The haftarah1 for Toldot is the beginning of book of Malachi. It is a prophecy of rebuke to the Jewish people. However, when you take a closer look, you find the deep love and connection we have with G‑d.
The connection to our parshah is that the parshah speaks of the differences and struggles between Jacob and Esau, yet we can see that Jacob is G‑d’s chosen one. This is alluded to in our haftarah.
The haftarah begins with G‑d’s words to the Jewish people. “I have loved you, says G‑d, and if you ask, ‘How have You shown Your love for us?’ This is G‑d’s response: ‘Was not Esau a brother to Jacob? Yet I loved Jacob. And I hated Esau . . . ’ ”2
What is the meaning of these verses? What is this love G‑d is referring to? Would we truly be brazen enough to ask: “How have You shown Your love for us?” Also, first G‑d said we are equals (“Was not Esau a brother to Jacob?”), then He says that He loves us and hates them. What is the deeper meaning? If He loves us so much, why is He rebuking us? And finally, what is G‑d’s wish for us?
Malachi prophesied at the beginning of the Second Temple era, during which we were mostly under the rule of foreign powers. It is also the last book of the Tanach. So it stands to reason that Malachi is talking to us in the exile.
When G‑d says, “I have loved you,” it is referring to a time when His love to us was clearly visible: The Exodus from Egypt, the giving of the Torah, giving us the beautiful and bountiful Holy Land and the First Temple era, when we were privy to open miracles. But now, in the darkness of the exile, we ask: “How have You shown Your love for us?” We don’t see it openly.
This is also a message to us. We have to ask, if not demand, G‑d’s open and revealed love, that He send Moshiach and put an end to this dark exile. It is not out of brazenness, but rather, because it is mitzvah to ask G‑d for our needs, and what greater need do we have? Even the Men of the Great Assembly, who also lived at the beginning of the Second Temple era, saw it this way. We see how they composed the Amidah prayer, full of requests for Moshiach.3
Now G‑d says, “Was not Esau a brother to Jacob? Yet I loved Jacob. And I hated Esau . . . ” He is saying that He chose to love us from the beginning.4 Like we say in the holiday prayers: “You have chosen us from all the nations, You loved us and You wanted us.5
There are two ways to understand choice.
When two things are similar but one has something about it that you like more, you choose the one that you like more. This is not true choice because it is not your will that moves you to choose one over the other. Rather, it is an intellectual decision, as one is more appealing.

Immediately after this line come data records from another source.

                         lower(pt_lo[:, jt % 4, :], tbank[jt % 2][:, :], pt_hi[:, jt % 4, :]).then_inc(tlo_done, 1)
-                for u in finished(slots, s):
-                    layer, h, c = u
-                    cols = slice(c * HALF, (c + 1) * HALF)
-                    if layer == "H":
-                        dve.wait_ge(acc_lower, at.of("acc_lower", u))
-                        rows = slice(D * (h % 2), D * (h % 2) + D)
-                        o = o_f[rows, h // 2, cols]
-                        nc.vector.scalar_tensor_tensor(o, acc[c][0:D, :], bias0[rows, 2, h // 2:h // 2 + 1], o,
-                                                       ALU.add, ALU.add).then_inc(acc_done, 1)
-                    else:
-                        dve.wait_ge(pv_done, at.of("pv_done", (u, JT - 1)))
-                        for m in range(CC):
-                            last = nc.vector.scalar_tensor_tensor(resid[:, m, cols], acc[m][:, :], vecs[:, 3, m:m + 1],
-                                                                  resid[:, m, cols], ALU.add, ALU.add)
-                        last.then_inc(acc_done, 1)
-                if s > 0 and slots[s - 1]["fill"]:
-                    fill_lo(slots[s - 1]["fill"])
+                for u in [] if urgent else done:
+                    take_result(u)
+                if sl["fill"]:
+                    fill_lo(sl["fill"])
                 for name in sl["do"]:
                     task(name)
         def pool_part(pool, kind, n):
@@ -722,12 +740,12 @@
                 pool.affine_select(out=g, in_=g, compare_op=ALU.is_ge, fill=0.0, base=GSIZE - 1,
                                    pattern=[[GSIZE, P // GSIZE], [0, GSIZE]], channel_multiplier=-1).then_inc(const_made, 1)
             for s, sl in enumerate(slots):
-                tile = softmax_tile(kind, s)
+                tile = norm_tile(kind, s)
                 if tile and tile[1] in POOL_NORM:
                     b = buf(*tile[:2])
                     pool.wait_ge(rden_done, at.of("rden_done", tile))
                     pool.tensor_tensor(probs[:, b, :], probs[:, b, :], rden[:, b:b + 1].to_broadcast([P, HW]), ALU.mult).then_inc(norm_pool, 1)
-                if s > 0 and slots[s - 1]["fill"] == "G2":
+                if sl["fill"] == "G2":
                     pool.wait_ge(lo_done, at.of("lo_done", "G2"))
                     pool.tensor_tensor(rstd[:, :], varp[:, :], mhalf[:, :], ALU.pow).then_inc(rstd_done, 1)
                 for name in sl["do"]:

Then there is true choice. When two things are exactly the same, and you choose one over the other, it is your will, your essence, that is choosing, which is beyond your intellect.
G‑d is telling us how he chose us. From His essential perspective, Esau and Jacob are brothers; they are the same, everything is equal. But He chose to love us. His will, His Essence chose us, and we are therefore one with His Essence, one with G‑d.6
Now the rebuke begins to make sense. You only rebuke someone you care about because when you care about someone, how they act matters to you.
In our case, G‑d is saying, “I chose you over Esau, and you are therefore special—you are one with Me. How then could you act like Esau, unabashed, calloused and deceptive?
G‑d loves us and expects more from us because we are His Essence.
This brings us to the end of the haftarah, where G‑d tells us how He wants us to be. Speaking to the priests (and we are all “a kingdom of priests”),7 He says, “For the lips of the priest must guard knowledge; they will seek instruction from his mouth, because he is an angel of the L‑rd of Hosts.”8
G‑d wants us to be like angels. But if we never met an angel, how should we know how to act like one? Rather this refers to the classic attributes of a Jew. A Jew is bashful, has compassion and does kindness. G‑d is saying, “Be a Yid!”
May G‑d fulfill our deepest desire and show us His open love once again, with the coming of Moshiach. The time has come.